Aurelius Chrysippus lay face up in this mess. I recognised the grey hair and spade-shaped beard. I tried not to look at his face. Someone had closed his eyes. One sandalled foot was bent under the other leg, probably a result of the vigiles flipping the body. The other foot was bare. Its sandal lay two strides away, dragged off, with a strap broken. That would have happened earlier.

`I'll find something to cover him.' The scene shocked even Fusculus. I had seen him before in the presence of grisly corpses, accepting them as matter-of-factly as any of the vigiles, yet here he had become uncomfortable.

I held up a hand to stop him. Before he went searching for material to drape on the remains, I tried to work out the course of events. `Wait a moment. What do you think, Fusculus? I assume he was on the marble when found? But all this must have taken some time to achieve. He didn't give up easily.'

`I doubt if he was taken by surprise – a room this size, he must have seen whoever was coming.'

`No one heard him call for help?'

`No, Falco. Maybe he and the killer talked first. Maybe a quarrel developed. At some point they grappled. Looks as if one party at least used a chair to fence with; probably both. That was just one phase of the fight. I reckon the opponent had him on the ground by the end, and he was face down, scrabbling to escape what was being done to him. That was how it finished.'

`But before that he and the assailant – or assailants? – had been eyeballing. He knew who it was.'

`The clincher!' agreed Fusculus. `The assailant knew there would be consequences unless this one was finished off.' `Chrysippus. That's his name.'

`Right. Chrysippus.'

We afforded him politeness. But it was hard to think of what remained as having been a man who lived like us not long before.

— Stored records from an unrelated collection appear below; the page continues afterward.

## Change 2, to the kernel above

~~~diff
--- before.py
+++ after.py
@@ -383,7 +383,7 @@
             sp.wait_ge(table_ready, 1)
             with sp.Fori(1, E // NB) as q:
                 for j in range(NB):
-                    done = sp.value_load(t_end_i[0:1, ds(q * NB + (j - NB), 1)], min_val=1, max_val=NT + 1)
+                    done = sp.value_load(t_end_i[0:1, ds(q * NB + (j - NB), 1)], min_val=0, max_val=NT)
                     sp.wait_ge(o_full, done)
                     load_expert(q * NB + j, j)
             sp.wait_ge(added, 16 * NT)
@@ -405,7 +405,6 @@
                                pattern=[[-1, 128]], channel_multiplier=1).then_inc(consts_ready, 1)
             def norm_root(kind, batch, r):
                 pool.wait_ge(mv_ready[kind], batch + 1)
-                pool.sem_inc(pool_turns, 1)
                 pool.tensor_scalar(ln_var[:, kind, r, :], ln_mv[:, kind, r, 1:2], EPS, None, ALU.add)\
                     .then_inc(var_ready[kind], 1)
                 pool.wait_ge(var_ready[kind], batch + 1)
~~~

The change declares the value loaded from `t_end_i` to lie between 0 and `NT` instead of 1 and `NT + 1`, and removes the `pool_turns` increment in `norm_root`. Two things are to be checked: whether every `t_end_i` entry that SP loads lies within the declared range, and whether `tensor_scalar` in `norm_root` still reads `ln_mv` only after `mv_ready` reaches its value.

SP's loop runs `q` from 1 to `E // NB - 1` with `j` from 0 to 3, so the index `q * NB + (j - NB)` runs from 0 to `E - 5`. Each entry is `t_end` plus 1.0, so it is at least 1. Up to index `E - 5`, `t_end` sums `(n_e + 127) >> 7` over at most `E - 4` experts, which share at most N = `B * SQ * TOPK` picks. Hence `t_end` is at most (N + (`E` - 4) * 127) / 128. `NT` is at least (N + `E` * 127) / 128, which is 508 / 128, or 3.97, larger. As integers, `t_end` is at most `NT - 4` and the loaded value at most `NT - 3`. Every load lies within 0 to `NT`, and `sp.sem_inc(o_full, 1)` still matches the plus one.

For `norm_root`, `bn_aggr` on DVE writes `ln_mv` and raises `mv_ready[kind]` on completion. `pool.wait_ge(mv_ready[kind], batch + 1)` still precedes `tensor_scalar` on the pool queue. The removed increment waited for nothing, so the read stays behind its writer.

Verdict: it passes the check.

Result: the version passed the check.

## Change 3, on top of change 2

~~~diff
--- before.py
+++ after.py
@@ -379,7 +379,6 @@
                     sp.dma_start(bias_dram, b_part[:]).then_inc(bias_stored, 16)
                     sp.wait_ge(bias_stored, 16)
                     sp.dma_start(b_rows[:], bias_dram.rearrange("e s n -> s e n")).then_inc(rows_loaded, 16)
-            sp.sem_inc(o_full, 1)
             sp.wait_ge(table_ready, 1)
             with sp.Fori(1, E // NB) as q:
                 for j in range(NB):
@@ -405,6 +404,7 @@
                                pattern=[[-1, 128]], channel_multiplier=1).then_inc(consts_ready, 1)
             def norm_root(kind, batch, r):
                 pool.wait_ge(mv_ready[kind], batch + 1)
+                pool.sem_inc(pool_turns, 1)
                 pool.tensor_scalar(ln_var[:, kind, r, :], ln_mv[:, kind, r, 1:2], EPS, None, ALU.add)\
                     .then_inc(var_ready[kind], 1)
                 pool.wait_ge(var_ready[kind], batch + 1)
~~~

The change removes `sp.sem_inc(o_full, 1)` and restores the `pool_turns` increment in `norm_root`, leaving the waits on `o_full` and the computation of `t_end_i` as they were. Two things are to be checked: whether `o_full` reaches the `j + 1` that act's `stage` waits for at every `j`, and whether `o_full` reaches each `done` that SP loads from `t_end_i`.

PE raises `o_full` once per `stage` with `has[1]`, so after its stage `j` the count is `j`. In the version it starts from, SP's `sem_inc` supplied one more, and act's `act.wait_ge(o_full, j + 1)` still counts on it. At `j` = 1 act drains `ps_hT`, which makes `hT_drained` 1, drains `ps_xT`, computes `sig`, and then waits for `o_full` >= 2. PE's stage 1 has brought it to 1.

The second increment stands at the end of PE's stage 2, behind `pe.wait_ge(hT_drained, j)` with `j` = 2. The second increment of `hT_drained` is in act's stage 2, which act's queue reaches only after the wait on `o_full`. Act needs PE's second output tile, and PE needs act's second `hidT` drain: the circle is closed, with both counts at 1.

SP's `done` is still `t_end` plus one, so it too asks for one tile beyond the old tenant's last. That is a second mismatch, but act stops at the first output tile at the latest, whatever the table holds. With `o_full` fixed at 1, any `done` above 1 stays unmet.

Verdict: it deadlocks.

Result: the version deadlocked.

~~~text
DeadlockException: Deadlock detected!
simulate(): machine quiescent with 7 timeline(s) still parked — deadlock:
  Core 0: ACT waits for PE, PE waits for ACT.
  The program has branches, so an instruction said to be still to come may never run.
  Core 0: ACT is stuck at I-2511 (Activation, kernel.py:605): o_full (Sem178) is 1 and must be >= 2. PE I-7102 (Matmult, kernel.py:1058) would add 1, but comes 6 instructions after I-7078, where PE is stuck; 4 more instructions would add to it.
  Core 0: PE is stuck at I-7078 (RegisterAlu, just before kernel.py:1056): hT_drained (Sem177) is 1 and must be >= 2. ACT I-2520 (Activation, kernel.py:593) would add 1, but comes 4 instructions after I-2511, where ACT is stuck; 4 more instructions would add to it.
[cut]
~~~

I moved nearer. To do so I had to wade through a carpet of bloodspotted papyrus – scrolls that were still rolled, and others that had shot open as they fell, unravelling and then tearing as the fight progressed. These scrolls must have been out that morning, in position to be worked on in some way. There was no sign that they had been wrenched from the pigeonholes, which all looked well ordered, and anyway the wreckage lay too far from the walls of this immensely spacious room for that to have happened. They must have come from the tables that stood at intervals, one still containing a stacked pile of unboxed documents.

`You can see it was a face-to-face issue at some point,' Fusculus said. `Some of the punches were landed from in front.' Quietly he added, `And the other business.'

The `other business' was both inventive and horrible.

Avoiding various viscous pools, I stepped carefully right up to the corpse. Kneeling beside it, I agreed with Fusculus. One cheek had been jellied. Fusculus waited for me to comment on the rest. `Ouch! Very creative…'

Jammed up one of the dead man's nostrils was a wooden rod, the kind that scrolls are wound on. When it was shoved up his nose, the pain must have been appalling, though I did not think it would have killed him. Not unless it broke the skull bones and punctured the brain cavity. Somebody who loathed him would have felt better for doing this – but afterwards he would have been left with an opponent who was in agony and furious, yet still alive and able to identify whoever had struck him in this vicious way.

I took hold of the blood-drenched rod, with distaste, and tugged it free. Blood came with it, but no brain. No; this had not been fatal.

`This peculiar pile driving would have been most easily accomplished from the rear, Fusculus. Grab him with one arm, then ram him. Your free fist has the rod and jerks. The blow is towards you, and upwards.'

`Hard.'

`Hard!'

The end of the scroll rod now had no finial; I knew there had been one at some stage, because beneath the bright gore at the rod's tip was a short white area, its wood cleaner than the rest. The dowel had snapped, and the shorter part was tangled in the dead man's tunic folds, held by splinters on the ripped fibres of the tunic neck from which a long tear ran almost to the waist. When I laid the two broken parts side by side on the tesserae, the short end had a gilded knob in the shape of a dolphin on a tiny plinth. There was no sign anywhere of the missing finial from the longer end.

`A man,' I decided, to the unspoken but inevitable question.

`Almost certainly,' said Fusculus. Working on the Aventine, he must have met some tough women. He never discounted any possibility.

`Oh, a man,' I assured him gently, looking at the bruising from the fistfight that had battered Chrysippus into oblivion. Fist, and probably boot. And elbow. And knee. Headbutts. Hands clawing at clothing, which was ripped to shreds.